We arrive at the airport and need to find our way to the cargo building. Someone points us to the old and slightly mangled purple workers’ bus across the road. We wave to them as they start driving off as we approached. I think they too incredulous that we might want to board but open the doors anyway, and wave us in when we tell them where we want to go. We seem to be driving in the right direction but the driver’s mate calls someone and asks where the cargo place is. Oh ho… That’s not sounding good. And now we seem to be heading out on the freeway… Rats… Then the bus pulls over to the side of the 4 lane road and says ‘there’. There?! This is where we had to walk through!

This way to Delhi airport cargo terminal

This way to Delhi airport cargo terminal

And they were quite right, that path did eventually lead us to a customs gate with a guard and his machine gun. (We haven’t mentioned this before, but there are machine guns everywhere, and often carried or resting in dubious ways.) We need an entry pass so up to a little office we go. The queue suddenly grows behind us as we have given our Australian passports which they are not familiar with. As we leave with our entry pass, a sikh who has just arrived goes straight to the counter, pushing past everybody. A small shouting match erupts, which brings the machine gun toting guard to the office, away from his post. And so we walk straight through the unmanned post into the secure customs area!!

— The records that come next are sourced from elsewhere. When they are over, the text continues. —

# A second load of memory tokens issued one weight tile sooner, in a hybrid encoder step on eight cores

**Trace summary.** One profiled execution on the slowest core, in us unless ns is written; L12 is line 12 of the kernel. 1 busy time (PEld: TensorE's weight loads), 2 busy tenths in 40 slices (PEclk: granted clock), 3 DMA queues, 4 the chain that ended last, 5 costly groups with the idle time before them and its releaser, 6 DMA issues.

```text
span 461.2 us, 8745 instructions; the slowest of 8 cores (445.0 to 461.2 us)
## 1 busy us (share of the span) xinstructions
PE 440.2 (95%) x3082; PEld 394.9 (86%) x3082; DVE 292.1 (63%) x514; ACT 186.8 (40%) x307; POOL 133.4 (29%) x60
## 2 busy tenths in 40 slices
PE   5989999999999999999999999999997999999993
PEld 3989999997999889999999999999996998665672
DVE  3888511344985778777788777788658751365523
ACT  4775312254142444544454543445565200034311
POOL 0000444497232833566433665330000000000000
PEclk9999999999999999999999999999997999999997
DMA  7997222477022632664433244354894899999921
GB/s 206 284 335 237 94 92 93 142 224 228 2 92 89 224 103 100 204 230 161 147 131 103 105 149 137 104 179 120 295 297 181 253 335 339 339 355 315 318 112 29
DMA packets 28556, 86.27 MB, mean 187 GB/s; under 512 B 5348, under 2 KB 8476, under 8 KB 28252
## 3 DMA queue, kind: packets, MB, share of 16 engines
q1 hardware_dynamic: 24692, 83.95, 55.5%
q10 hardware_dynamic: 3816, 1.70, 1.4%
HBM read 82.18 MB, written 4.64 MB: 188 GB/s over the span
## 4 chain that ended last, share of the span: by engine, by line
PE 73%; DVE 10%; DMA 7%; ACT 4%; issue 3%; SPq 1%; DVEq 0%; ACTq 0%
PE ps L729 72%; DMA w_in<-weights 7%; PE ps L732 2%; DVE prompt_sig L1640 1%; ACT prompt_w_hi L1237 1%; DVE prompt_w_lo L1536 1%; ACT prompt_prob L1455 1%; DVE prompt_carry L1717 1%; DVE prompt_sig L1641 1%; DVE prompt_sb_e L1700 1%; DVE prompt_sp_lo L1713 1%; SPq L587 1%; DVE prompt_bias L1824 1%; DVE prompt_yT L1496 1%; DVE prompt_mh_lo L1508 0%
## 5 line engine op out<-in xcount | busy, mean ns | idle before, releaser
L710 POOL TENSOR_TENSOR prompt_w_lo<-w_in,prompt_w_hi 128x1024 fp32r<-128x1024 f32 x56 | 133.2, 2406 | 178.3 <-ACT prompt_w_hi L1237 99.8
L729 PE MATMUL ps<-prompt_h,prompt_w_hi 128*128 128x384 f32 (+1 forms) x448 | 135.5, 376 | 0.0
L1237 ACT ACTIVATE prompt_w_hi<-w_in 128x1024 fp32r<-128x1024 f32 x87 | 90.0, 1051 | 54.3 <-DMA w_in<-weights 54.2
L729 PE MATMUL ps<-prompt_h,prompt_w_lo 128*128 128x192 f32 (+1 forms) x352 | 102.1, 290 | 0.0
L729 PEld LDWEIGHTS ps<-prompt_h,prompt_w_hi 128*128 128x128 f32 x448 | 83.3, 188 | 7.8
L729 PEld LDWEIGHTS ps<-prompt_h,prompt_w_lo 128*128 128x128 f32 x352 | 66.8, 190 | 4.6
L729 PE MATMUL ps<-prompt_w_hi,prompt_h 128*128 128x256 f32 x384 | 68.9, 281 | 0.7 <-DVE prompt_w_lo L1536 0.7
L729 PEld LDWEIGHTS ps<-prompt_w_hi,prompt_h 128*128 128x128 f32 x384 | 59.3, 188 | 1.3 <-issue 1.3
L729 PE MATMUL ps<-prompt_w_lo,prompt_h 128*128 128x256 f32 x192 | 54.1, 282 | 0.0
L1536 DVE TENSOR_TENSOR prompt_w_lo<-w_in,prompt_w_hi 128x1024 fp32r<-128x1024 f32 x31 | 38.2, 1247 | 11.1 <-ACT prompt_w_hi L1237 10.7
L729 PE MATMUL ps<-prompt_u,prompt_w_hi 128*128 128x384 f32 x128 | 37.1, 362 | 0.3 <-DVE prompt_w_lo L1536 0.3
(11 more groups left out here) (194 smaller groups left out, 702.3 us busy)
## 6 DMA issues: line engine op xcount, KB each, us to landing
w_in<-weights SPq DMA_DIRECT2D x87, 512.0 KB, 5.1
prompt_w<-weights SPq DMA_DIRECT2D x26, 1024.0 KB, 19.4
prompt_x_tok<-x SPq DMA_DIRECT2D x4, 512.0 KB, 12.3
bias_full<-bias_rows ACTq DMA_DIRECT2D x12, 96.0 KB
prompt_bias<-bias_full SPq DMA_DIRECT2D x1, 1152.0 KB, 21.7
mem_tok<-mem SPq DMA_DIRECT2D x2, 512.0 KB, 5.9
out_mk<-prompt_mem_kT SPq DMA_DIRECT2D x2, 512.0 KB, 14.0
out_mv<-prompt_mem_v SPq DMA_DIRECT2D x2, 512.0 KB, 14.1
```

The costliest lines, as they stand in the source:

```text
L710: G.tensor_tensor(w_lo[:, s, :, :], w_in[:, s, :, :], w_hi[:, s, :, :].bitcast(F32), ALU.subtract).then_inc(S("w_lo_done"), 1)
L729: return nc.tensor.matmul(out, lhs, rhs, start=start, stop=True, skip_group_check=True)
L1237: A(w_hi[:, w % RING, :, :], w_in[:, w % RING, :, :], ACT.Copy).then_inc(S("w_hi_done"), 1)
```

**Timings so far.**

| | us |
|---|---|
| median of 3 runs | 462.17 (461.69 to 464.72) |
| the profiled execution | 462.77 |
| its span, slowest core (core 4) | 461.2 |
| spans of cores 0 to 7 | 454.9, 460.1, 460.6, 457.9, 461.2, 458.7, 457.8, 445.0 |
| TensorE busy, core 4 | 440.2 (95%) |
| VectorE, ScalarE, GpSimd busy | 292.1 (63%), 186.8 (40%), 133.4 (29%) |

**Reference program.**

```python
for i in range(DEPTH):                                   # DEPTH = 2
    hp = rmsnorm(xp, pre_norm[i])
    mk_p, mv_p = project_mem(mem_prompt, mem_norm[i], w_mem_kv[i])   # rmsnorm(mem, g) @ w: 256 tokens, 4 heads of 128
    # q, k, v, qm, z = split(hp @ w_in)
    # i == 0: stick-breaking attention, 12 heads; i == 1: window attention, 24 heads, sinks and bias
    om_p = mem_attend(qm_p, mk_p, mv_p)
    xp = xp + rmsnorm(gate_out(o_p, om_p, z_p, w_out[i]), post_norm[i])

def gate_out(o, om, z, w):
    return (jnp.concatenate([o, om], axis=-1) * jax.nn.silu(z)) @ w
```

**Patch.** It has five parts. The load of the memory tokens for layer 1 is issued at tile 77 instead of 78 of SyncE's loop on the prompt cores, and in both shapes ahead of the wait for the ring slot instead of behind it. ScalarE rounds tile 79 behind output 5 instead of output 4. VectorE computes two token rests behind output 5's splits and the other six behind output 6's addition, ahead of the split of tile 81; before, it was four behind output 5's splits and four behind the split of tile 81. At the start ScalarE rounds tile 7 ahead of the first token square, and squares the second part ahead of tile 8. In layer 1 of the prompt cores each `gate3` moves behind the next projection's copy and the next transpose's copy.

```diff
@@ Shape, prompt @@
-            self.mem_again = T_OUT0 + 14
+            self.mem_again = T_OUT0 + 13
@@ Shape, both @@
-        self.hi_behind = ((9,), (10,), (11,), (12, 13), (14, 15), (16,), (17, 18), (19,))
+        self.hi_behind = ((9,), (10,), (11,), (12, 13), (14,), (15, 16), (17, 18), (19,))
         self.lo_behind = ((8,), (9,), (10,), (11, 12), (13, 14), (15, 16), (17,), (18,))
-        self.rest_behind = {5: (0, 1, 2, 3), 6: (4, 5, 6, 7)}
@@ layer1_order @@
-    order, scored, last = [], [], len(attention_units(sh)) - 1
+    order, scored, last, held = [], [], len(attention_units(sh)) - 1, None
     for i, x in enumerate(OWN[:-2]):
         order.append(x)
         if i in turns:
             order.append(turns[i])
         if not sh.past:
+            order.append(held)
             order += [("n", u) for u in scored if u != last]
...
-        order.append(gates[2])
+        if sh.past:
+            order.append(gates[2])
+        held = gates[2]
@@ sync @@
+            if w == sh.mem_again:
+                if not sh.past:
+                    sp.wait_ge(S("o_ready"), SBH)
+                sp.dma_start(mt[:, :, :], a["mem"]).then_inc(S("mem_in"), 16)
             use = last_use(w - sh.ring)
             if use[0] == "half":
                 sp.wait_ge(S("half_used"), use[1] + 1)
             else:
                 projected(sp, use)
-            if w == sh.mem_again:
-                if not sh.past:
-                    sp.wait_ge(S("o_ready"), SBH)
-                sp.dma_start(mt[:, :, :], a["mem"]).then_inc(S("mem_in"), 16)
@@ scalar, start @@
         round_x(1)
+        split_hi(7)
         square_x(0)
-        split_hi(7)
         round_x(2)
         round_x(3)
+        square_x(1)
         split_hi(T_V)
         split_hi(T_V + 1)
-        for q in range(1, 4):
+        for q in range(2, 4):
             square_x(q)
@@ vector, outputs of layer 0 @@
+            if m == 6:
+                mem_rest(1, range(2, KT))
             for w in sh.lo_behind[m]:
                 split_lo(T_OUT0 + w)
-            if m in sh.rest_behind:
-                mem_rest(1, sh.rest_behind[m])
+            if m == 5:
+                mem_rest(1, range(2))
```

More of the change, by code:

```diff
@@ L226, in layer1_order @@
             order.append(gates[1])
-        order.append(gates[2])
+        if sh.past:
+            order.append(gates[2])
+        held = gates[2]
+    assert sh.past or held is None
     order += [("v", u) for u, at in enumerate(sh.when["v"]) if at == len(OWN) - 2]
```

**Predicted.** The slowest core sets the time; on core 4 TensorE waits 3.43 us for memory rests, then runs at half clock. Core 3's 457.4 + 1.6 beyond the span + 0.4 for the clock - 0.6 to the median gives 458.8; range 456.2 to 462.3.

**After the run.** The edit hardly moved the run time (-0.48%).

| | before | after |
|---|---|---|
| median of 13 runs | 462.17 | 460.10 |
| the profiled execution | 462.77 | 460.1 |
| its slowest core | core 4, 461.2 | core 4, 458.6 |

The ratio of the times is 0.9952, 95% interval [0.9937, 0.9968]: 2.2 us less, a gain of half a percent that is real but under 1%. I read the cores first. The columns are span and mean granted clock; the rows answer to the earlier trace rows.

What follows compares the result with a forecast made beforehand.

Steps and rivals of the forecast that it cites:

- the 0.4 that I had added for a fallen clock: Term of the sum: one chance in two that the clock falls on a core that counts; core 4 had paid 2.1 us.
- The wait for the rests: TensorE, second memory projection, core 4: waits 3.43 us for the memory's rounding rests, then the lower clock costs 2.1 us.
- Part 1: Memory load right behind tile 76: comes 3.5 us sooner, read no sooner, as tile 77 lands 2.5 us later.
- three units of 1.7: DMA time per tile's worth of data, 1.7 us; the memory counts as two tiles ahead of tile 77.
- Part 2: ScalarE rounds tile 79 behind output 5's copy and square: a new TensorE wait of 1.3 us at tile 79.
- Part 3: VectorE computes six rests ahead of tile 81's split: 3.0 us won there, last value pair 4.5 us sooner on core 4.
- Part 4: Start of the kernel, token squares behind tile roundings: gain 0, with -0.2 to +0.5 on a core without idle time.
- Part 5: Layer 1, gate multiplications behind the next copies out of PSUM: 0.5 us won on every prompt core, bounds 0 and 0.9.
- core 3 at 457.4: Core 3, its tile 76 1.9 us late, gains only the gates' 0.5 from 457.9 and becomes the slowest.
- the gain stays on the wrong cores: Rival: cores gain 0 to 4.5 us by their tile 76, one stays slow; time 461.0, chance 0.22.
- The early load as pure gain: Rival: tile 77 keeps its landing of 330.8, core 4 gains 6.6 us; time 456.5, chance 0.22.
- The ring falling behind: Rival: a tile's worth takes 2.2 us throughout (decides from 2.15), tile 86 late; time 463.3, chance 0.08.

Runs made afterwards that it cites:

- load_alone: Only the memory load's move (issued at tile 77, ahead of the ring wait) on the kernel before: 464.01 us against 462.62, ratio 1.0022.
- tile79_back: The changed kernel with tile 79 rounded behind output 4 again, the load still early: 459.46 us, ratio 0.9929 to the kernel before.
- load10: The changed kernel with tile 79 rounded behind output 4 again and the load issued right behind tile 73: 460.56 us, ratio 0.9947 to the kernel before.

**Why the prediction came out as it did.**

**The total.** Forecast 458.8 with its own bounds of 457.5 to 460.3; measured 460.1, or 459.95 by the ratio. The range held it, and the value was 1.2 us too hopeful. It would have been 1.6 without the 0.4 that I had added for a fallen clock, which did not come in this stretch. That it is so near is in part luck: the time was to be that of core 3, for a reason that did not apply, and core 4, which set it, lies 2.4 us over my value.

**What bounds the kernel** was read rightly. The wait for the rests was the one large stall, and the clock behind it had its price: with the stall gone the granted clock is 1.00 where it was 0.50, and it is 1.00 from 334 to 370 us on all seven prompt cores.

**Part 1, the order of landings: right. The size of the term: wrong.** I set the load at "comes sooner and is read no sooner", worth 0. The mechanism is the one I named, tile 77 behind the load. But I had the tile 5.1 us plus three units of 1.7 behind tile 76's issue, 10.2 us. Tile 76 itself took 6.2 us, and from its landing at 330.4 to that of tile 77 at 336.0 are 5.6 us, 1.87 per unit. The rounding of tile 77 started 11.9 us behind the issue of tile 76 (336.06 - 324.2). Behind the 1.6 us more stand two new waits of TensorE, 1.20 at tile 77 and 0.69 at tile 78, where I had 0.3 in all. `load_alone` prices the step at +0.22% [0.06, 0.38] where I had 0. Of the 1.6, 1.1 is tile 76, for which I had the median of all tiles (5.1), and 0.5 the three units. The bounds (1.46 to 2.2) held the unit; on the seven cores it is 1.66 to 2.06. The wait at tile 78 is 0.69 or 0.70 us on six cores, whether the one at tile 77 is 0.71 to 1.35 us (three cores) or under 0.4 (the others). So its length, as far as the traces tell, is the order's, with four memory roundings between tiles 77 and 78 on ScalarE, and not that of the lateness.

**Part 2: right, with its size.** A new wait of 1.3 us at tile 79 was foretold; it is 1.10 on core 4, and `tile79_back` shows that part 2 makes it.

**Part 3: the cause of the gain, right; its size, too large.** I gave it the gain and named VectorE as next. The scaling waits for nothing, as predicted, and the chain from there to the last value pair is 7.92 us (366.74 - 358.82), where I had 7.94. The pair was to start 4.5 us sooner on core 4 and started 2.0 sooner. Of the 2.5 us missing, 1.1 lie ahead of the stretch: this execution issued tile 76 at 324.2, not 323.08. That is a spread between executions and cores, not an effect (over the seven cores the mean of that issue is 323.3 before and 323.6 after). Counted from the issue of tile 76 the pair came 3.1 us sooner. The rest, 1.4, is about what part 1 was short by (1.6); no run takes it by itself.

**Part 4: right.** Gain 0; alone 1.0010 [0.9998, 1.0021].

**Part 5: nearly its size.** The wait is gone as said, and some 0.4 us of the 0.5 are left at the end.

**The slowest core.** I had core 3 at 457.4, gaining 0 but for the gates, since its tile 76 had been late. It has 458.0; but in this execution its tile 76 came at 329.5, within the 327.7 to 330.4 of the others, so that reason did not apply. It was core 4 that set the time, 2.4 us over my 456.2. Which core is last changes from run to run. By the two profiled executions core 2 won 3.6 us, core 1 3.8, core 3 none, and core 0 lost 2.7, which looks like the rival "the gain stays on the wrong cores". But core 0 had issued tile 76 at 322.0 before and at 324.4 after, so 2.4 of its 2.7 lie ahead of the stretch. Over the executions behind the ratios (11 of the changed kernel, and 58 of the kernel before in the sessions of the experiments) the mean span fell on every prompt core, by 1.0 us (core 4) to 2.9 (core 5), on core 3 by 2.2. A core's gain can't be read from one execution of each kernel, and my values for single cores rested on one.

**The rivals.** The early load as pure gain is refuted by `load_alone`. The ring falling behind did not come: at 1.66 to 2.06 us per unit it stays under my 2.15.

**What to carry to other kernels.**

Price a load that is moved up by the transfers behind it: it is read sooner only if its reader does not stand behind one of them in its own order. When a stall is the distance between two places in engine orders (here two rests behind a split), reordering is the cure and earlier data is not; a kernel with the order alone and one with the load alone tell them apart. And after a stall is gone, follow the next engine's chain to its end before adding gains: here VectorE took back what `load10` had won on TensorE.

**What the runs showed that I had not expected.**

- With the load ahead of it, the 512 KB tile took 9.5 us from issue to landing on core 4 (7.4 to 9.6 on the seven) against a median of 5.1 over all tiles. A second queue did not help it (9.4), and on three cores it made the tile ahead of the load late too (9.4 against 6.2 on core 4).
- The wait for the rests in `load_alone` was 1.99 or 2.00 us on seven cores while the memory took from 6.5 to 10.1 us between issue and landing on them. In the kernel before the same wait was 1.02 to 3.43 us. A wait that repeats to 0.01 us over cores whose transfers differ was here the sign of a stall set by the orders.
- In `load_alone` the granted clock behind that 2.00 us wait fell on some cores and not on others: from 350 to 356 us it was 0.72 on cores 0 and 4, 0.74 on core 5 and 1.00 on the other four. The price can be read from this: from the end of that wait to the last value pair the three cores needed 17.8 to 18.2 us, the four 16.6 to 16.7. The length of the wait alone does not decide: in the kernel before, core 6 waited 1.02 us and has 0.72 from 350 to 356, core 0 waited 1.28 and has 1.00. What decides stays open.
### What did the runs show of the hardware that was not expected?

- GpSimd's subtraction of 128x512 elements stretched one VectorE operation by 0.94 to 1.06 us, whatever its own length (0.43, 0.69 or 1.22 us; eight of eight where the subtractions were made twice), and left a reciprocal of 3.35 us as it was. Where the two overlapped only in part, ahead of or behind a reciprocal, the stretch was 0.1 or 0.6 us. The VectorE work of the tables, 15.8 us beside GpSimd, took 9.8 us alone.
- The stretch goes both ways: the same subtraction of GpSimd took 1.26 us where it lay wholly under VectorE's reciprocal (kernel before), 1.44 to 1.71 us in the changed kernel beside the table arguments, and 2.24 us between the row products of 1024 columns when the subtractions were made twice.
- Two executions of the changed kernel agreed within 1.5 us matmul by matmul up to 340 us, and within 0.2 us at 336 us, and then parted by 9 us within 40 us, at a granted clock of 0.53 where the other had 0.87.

After completing step 1 of a very long process, and with our duly stamped and paid for Delivery Order form, we need to find the next office. This where we meet up with Kristjan. The officer will be there in 5′ he’s been told for the past half hour. When we are told this, Anthony and I both burst out laughing. We just know it won’t be 5′. Eventually, an official arrives and calls us into another office. Carnets. We hand over our carnets. You want some tea? Oh yes, that would be lovely. We wait. Not sure what for, 2 more men are asked to make us tea which never arrived. Then our official calmly tells us we first need to go to the new customs house to sort out the bond. But we have carnets. Yes you need carnets but also bond. Maybe the bond man is the one who stamps the carnet we think. So we set off. It is now hot. And the new customs building is not next door. More like a kilometer away!!…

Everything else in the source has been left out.